Tuesday, April 14, 2026

Hedy Habra

Phoenicians Once Sailed from These Shores


Fishermen, shoulders bent,

set sail daily,

carrying baits,

oil lamps, a loaf of bread.

Theirs a biblical patience,

taking them farther

every day,

muscles tight, foreheads furrowing,

awaiting the secular miracle,

their nets deployed

in an ancestral garb,

flutters as a dancer’s veil

enveloping the dense,

sterile Mediterranean waters,

scooping algae, residues, dead fish,

fugitive ripples.

They return home empty-handed,

later every time,

at dawn or dusk,

eyelids lowered,

disappearing under thick eyebrows,

their flattened nets

heavy with absence



First published by Live Encounters Magazine

From The Taste of the Earth (Press 53 2019) 




Blue Heron


An Egyptian sculpture 

lost in the Northern wilderness,

the blue heron stands out

in the whitened landscape,

mimics an ibis’ fixed stare,

studies the frozen creek, 

sensing trembling gills

beneath the transparent sheet.


But why land in my backyard 

I wonder, where no lotus ever grows?

Unless he sees his own ancestral roots 

in my wide-open eyes lined with kohl, 

and knows that water from the Nile

still runs in my veins since birth.


In warmer seasons he has seen me 

feed the silver fish,

tend the vegetable garden,

bend over perennials 

springing stronger each year,

add more seeds, 

making this our home,

where we’ve lived the longest ever.


Today he saw me walk in circles

in the stillness of barren trees 

over crisp snowflakes 

masking all signs of life,

the forget-me-nots throbbing 

under their icy coat, scintillating,


a thousand suns 

opening a dam of flowing memories

on sunnier shores 

promises of blossoms to come

 

until suddenly, as if pulsated by an engine, 

statuesque, the migrant bird deploys gigantic 

wings, disappears through the dead branches.

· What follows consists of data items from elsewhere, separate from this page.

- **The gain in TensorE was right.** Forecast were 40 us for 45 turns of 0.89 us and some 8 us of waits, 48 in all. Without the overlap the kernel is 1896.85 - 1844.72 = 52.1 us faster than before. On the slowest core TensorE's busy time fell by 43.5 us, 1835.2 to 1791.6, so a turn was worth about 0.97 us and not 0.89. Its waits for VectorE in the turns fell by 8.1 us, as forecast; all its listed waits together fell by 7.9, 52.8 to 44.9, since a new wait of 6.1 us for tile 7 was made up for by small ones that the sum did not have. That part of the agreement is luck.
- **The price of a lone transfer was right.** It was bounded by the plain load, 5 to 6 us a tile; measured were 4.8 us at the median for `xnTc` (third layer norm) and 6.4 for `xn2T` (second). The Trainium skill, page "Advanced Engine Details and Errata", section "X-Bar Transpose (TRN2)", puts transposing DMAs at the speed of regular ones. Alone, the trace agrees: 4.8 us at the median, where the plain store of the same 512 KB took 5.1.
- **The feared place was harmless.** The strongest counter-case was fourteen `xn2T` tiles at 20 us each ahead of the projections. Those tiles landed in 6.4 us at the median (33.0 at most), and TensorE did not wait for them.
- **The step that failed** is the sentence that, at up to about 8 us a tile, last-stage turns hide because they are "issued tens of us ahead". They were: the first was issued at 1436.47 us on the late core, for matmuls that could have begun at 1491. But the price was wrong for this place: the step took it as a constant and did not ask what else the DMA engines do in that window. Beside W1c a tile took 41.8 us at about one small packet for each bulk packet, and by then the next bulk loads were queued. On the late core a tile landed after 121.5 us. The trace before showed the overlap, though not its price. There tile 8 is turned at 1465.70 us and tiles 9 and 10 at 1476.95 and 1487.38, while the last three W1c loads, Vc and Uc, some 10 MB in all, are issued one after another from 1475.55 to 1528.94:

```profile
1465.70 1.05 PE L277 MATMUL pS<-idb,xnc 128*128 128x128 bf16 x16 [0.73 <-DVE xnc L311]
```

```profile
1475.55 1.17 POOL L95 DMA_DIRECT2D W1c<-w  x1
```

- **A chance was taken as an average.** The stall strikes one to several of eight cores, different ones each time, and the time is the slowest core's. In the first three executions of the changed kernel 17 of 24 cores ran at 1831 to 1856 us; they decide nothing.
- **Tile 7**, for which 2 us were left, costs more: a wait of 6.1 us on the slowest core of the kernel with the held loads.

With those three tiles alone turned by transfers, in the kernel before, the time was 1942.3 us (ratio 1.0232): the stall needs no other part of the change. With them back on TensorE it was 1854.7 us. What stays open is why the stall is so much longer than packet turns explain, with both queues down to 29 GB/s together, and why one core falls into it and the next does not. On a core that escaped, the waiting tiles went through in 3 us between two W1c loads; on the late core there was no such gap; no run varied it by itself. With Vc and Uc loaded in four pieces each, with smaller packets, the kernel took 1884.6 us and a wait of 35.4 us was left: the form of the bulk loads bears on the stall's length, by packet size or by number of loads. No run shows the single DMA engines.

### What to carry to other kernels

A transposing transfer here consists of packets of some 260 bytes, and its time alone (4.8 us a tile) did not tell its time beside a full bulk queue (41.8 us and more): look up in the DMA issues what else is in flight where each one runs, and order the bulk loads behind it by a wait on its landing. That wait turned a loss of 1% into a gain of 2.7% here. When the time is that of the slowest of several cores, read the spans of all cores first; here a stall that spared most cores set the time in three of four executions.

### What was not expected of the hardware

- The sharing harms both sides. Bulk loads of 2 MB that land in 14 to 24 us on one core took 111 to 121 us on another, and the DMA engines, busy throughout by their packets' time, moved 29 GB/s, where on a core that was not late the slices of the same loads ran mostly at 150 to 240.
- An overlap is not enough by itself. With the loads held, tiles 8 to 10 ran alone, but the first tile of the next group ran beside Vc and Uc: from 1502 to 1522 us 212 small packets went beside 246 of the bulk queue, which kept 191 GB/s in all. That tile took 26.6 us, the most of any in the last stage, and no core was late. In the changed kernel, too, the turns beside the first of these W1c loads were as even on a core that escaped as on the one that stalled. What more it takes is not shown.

First published in Come Together: Imagine Peace

From Tea in Heliopolis (Press 53 2013)




Vision


Now a mural,

the page

stretches, calling for paint,

brushes, a ladder.

Words with clipped wings

stumble,

scattered here and there, 

clothes 

thrown in haste 

as you rush

into a lover's arms. 

Two androgynous silhouettes 

engage 

in an elegant tango, 

twist and turn, 

limbs bent in unison. 


Later, when light after light

has been put out, 

when oak branches brush

roofs and windows, filling 

the house with murmurs,

when every sound,

a menace,

you rest in inkwell darkness.

Feathers escape their cotton 

prison, circle 

like maddened fireflies

bonfire sparks, 

you think of midnight rides in a Felukah

along the glistening Nile, 

of the way timid lovers

wrote ephemeral messages, 

with their

lighted cigarettes.


A cloud of down 

fills the room,

schools of flashing fish

slither

on the walls of your waking.

Following a ray of moon,

you yearn 

for a sliver of diamond,  

reach for paper, pen, to keep 

the vision alive,

but it melts into water, vanishes 

as you hold on tight to your 

feather pillow.



First published by Parting Gifts

From Tea in Heliopolis (Press 53 2013)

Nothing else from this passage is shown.